Large language models (LLMs) hold significant promise in clinical practice, yet their real-world adoption is constrained by their propensity to produce erroneous and occasionally harmful outputs, particularly in the intricate domain of rare diseases (RDs). This study introduces RDguru, a conversational intelligent agent leveraging the LangChain framework and powered by GPT-3.5-turbo. RDguru offers a comprehensive suite of functionalities, encompassing evidence-traceable knowledge Q&A and professional medical consultations for differential diagnosis (DDX), integrating authoritative knowledge sources and reliable tools. A novel multi-source fusion diagnostic model, rooted in deep Q-network, amalgamates three diagnostic recommendation strategies (GPT-4, PheLR, and phenotype matching) to enhance diagnostic recall during medical consultations. Through tailored tools and advanced algorithms for retrieval-augmented generation, RDguru excels in knowledge Q&A, automated phenotype annotation, and RD DDX. A multi-aspect Q&A analysis demonstrates RDguru outperforms ChatGPT in generating descriptions aligned with authoritative knowledge, quantified by ROUGE scores, GPT-4-based automatic rating, and RAGAs evaluation metrics. Testing on 238 published RD cases reveals that RDguru's top 5 multi-source fusion diagnoses recapture 63.87% of actual diagnoses, marking a 5.47% improvement over the state-of-the-art diagnostic method PheLR. Furthermore, RDguru's consultation strategy proves effective in eliciting diagnostically beneficial phenotypes and refining the prioritization of genuine diagnoses through multi-round phenotype-orient questioning. Evaluations against established benchmarks and real-world patient data demonstrate RDguru's efficacy and reliability, highlighting its potential to enhance clinical decision-making in the realm of RDs.

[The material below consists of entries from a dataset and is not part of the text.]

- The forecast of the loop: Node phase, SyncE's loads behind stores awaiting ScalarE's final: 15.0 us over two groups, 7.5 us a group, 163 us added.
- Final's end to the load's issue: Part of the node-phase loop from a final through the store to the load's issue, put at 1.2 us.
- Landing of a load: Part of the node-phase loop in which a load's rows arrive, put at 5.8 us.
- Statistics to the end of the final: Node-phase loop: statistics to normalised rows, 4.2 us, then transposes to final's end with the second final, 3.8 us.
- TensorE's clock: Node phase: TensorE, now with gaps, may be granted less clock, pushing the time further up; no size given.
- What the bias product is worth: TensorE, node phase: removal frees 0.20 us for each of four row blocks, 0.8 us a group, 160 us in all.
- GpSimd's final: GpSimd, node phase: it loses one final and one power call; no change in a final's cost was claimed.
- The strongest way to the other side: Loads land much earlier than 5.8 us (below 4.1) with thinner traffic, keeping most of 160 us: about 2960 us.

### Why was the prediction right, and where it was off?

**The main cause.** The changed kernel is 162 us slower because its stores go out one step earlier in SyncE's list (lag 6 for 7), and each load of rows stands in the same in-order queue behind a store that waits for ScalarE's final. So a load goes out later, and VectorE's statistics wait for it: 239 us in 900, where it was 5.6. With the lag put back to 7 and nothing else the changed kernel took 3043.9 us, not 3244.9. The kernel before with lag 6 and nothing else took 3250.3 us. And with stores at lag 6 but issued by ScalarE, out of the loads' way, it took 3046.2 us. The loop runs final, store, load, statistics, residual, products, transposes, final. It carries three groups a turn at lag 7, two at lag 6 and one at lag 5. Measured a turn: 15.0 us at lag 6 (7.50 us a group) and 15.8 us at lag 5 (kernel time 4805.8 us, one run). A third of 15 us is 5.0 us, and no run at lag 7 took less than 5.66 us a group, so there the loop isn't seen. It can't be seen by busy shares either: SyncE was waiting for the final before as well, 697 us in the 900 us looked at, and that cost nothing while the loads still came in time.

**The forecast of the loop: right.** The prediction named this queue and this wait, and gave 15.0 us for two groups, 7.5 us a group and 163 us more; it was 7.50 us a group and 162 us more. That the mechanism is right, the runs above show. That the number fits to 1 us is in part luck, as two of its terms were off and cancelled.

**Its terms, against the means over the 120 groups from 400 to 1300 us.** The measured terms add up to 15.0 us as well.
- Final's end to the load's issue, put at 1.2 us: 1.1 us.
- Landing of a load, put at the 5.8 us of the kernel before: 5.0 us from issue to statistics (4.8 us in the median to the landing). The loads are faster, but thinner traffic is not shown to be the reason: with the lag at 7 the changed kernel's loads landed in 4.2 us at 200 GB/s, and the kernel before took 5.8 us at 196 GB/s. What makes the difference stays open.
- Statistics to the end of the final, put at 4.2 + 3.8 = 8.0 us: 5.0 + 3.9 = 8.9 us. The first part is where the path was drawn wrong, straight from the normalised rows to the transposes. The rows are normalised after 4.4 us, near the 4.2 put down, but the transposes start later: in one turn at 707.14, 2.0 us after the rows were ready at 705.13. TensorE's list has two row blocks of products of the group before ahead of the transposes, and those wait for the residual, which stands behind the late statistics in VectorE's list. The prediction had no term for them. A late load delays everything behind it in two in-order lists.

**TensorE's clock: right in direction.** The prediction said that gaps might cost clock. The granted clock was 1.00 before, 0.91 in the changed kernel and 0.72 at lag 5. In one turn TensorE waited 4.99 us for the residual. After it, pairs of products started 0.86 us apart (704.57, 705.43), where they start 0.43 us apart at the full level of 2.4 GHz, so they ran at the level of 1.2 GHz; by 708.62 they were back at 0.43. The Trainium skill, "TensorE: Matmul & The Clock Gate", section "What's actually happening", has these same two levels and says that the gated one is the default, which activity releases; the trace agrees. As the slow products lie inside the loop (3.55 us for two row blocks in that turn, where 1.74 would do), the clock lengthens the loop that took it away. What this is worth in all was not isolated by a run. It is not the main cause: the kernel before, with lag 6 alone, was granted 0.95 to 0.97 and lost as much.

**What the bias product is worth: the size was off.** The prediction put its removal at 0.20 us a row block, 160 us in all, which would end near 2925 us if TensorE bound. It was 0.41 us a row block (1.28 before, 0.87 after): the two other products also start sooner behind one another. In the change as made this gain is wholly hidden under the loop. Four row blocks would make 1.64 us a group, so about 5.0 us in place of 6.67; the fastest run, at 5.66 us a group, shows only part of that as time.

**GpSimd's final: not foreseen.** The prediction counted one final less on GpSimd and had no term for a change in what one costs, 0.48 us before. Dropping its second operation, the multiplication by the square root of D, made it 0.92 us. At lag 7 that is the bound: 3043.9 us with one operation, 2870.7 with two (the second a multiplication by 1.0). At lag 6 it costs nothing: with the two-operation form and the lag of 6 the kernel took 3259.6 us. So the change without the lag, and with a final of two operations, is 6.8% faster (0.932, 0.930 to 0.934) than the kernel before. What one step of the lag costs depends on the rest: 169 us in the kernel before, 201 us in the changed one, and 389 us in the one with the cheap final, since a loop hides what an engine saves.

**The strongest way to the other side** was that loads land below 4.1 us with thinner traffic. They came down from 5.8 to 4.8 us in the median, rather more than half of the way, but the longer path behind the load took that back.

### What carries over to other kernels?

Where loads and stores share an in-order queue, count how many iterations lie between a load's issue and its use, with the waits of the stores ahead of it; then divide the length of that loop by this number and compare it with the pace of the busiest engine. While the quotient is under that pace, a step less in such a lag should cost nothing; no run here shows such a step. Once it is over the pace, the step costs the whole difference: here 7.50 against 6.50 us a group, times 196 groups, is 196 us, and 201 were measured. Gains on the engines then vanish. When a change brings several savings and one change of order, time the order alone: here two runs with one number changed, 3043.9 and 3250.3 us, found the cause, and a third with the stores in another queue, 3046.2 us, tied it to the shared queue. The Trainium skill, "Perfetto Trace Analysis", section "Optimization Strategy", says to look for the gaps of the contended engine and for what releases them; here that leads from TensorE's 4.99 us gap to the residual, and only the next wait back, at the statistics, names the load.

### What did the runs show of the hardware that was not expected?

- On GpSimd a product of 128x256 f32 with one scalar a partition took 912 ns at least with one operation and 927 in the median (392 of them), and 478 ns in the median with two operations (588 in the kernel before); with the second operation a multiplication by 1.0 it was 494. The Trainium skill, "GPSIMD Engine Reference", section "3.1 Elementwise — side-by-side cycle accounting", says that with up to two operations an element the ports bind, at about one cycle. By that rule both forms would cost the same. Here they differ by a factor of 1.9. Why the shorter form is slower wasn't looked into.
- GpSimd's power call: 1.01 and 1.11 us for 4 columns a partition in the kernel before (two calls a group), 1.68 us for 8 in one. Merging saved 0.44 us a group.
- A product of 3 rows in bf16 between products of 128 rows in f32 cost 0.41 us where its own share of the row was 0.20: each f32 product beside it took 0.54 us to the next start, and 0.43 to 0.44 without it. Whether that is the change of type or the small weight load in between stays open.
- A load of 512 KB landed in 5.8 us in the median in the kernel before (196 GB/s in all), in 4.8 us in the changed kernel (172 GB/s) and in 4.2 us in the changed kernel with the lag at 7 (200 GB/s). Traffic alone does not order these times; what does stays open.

大语言模型(LLMs)在临床实践中具有巨大的潜力,然而它们在现实世界中的应用受到其产生错误甚至有害输出倾向的限制,特别是在罕见病(RDs)这个复杂领域。本研究介绍了RDguru,这是一个利用LangChain框架并由GPT-3.5-turbo驱动的对话式智能代理。RDguru提供了一套全面的功能,包括可追溯证据的知识问答和用于鉴别诊断(DDX)的专业医学咨询,整合了权威知识来源和可靠工具。一种基于深度Q网络的新型多源融合诊断模型,融合了三种诊断推荐策略(GPT-4、PheLR和表型匹配),以提高医学咨询期间的诊断召回率。通过定制工具和用于检索增强生成的先进算法,RDguru在知识问答、自动表型注释和罕见病鉴别诊断方面表现出色。多方面的问答分析表明,RDguru在生成与权威知识一致的描述方面优于ChatGPT,这通过ROUGE分数、基于GPT-4的自动评分和RAGAs评估指标进行量化。对238个已发表的罕见病病例进行测试表明,RDguru的前5个多源融合诊断结果重新捕捉到了63.87%的实际诊断结果,比最先进的诊断方法PheLR提高了5.47%。此外,RDguru的咨询策略被证明在引出诊断有益的表型以及通过多轮以表型为导向的提问细化真正诊断的优先级方面是有效的。针对既定基准和真实世界患者数据的评估证明了RDguru的有效性和可靠性,突出了其在罕见病领域增强临床决策的潜力。